“Be perfect, therefore, as your heavenly Father is perfect.” - Matthew 5:48

What are we supposed to do with that? Perfection? Really? 

There are really two solutions that people create to the shocking reality of this statement. After all, Jesus couldn't have actually meant be perfect. The solutions: Jesus either meant just "try your best" or he believed that perfection was within our reach. 

Both of these miss the point. 

Perfect vs.
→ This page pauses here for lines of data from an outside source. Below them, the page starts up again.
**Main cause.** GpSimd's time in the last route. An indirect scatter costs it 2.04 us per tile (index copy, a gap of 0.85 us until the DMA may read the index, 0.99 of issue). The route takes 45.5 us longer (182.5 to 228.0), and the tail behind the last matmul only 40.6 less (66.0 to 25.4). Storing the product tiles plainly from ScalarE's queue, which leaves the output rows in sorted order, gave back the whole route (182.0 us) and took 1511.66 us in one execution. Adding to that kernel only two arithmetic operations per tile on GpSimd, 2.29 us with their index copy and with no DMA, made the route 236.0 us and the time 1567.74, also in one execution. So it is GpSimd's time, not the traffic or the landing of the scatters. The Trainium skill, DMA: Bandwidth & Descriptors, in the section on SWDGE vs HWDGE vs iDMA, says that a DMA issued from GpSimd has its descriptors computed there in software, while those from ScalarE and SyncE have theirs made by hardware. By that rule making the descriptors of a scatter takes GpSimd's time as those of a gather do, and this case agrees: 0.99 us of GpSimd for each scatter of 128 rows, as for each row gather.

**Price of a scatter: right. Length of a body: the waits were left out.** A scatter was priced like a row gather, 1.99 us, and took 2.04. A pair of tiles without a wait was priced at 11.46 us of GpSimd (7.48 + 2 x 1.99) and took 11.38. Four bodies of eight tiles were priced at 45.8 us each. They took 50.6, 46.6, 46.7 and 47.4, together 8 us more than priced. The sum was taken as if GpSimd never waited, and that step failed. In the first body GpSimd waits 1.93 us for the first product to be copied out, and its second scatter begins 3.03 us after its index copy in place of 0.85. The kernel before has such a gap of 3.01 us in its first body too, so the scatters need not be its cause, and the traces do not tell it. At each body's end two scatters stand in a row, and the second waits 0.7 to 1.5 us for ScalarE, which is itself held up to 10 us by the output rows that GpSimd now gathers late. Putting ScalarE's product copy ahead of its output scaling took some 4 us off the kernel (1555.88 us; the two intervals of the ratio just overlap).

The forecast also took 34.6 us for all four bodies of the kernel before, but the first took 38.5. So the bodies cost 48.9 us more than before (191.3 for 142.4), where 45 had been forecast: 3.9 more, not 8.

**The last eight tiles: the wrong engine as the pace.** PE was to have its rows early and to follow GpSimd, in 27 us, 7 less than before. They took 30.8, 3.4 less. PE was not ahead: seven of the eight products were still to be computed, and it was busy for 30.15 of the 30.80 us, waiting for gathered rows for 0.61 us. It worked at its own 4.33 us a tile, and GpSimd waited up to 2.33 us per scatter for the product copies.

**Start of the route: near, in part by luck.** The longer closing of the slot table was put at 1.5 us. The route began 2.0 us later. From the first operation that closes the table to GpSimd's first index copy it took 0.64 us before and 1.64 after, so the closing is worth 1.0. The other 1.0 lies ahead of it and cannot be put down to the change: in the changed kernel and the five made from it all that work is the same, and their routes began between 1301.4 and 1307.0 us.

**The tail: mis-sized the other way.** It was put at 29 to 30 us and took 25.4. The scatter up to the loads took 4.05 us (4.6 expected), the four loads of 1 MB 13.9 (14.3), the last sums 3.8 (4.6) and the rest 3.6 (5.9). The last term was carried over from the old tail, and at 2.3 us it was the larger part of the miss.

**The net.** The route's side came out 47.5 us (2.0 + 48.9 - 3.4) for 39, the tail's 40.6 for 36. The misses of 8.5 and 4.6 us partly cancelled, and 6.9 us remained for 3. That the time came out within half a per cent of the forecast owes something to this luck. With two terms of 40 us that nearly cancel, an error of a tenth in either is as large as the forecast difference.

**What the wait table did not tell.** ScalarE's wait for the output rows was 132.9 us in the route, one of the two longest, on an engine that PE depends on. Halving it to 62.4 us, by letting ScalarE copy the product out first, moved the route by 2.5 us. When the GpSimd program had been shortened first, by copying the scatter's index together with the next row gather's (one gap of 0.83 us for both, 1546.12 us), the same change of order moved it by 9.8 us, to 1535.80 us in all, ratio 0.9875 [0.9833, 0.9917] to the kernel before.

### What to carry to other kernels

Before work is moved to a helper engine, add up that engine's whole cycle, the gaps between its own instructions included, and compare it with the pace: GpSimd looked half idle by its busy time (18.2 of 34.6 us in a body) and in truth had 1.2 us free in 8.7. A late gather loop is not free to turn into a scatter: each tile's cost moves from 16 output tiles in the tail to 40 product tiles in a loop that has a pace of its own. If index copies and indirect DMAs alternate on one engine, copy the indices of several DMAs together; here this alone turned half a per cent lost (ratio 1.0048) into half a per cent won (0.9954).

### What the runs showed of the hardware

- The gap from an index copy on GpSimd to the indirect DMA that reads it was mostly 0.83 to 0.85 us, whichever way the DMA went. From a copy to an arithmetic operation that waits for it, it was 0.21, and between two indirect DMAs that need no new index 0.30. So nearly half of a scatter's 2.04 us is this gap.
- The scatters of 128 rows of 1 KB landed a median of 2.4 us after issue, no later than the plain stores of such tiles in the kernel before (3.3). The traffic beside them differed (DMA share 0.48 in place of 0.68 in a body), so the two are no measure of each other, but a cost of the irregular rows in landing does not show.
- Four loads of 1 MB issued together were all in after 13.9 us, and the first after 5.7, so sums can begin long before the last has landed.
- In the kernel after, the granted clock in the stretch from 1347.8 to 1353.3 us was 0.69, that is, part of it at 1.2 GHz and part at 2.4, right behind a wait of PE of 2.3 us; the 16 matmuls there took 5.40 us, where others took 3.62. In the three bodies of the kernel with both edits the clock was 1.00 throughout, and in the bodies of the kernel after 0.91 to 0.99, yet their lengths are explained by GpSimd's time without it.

Good Intentions

Let's take the first solution, Jesus really meant "try your best." 

The problem with the idea that Jesus is after good intentions is that the rest of the Sermon on the Mount suggests exactly the opposite. “Don’t commit adultery” becomes “don’t even lust.” “Thou shall not murder,” becomes “don’t even call someone a fool.”

All throughout the Sermon on the Mount, Jesus is raising the bar. Jesus is calling his followers to go above and beyond what they’ve been commanded to do so far. Jesus doesn’t lower the expectations, he raises them. 

So when Jesus says, “Be perfect,” there’s really no good reason to believe that Jesus is doing anything other than raising the bar. 

Perfection vs. Perfectionism

Now the other solution that people believe is that perfection is attainable. If you want an example of what this looks like in the Scriptures, you can look at Jesus’ interaction with the religious leaders. Paul himself references his own behavior as “blameless” in Philippians. Imagine the level of obedience that would allow Paul to call his own behavior "blameless." The religious elite of Jesus day had perfectionism figured out. 

Perfect, however, is different than perfectionism.

Perfectionism is a driving desire to look perfect, to act perfect, to work perfect. But the reason a perfectionist is a perfectionist is this underlying sense that they aren’t good enough and a driving desire to make sure nobody ever sees that. 

Brenè Brown in an interview about perfectionism said, “When perfectionism is driving, shame is always riding shotgun and fear is the annoying backseat driver.”  

I need to do enough, be enough, make enough, work hard enough, be devoted enough. I need my family, my career, my home, my faith, my spirituality to reach a certain level. And if I can do all those things, it minimizes the pain. If I'm good enough, I can minimize this underlying feeling that I'm not. If I work hard enough, I can ignore the pain that comes from failing. If I'm devoted enough, I can feel like I've justified my disobedience. 

Perfectionism is our self-made strategy for protection. 

This is what Brenè Brown refers to as a “20 ton shield.” We think it’s protecting us but it really just weighs us down. The only thing perfectionism does is hide who we really are. It hides the insecurity. It hides the failure. It hides the struggle. It hides the sin. It doesn’t help. 

Ephesians 6:13 describes a different way to protect us. “Put on the full armor of God, so that when the day of evil comes, you may be able to stand your ground…” and then it says, “take up the shield of faith.” 

Faith believes that the shame that rides shotgun doesn’t get the last word. 

Faith believes that the thing we are afraid of doesn’t have the power of us.

Faith believes that the behavior that we are guilty of that it won’t define us. 

Faith protects us. 

Faith protects us because it clings to perfect not to perfectionism. 

Faith protects us because it clings to perfect not to good intentions. 

Faith clings to the perfection of Jesus, not our own perfection.  

Jesus is perfect where we fail to be. Jesus is perfect because we fail to be. Jesus is perfect because we can't do enough. Jesus is perfect because we will never try hard enough. Jesus is perfect because the bar is raised and we can't measure up. Jesus is perfect because we are not.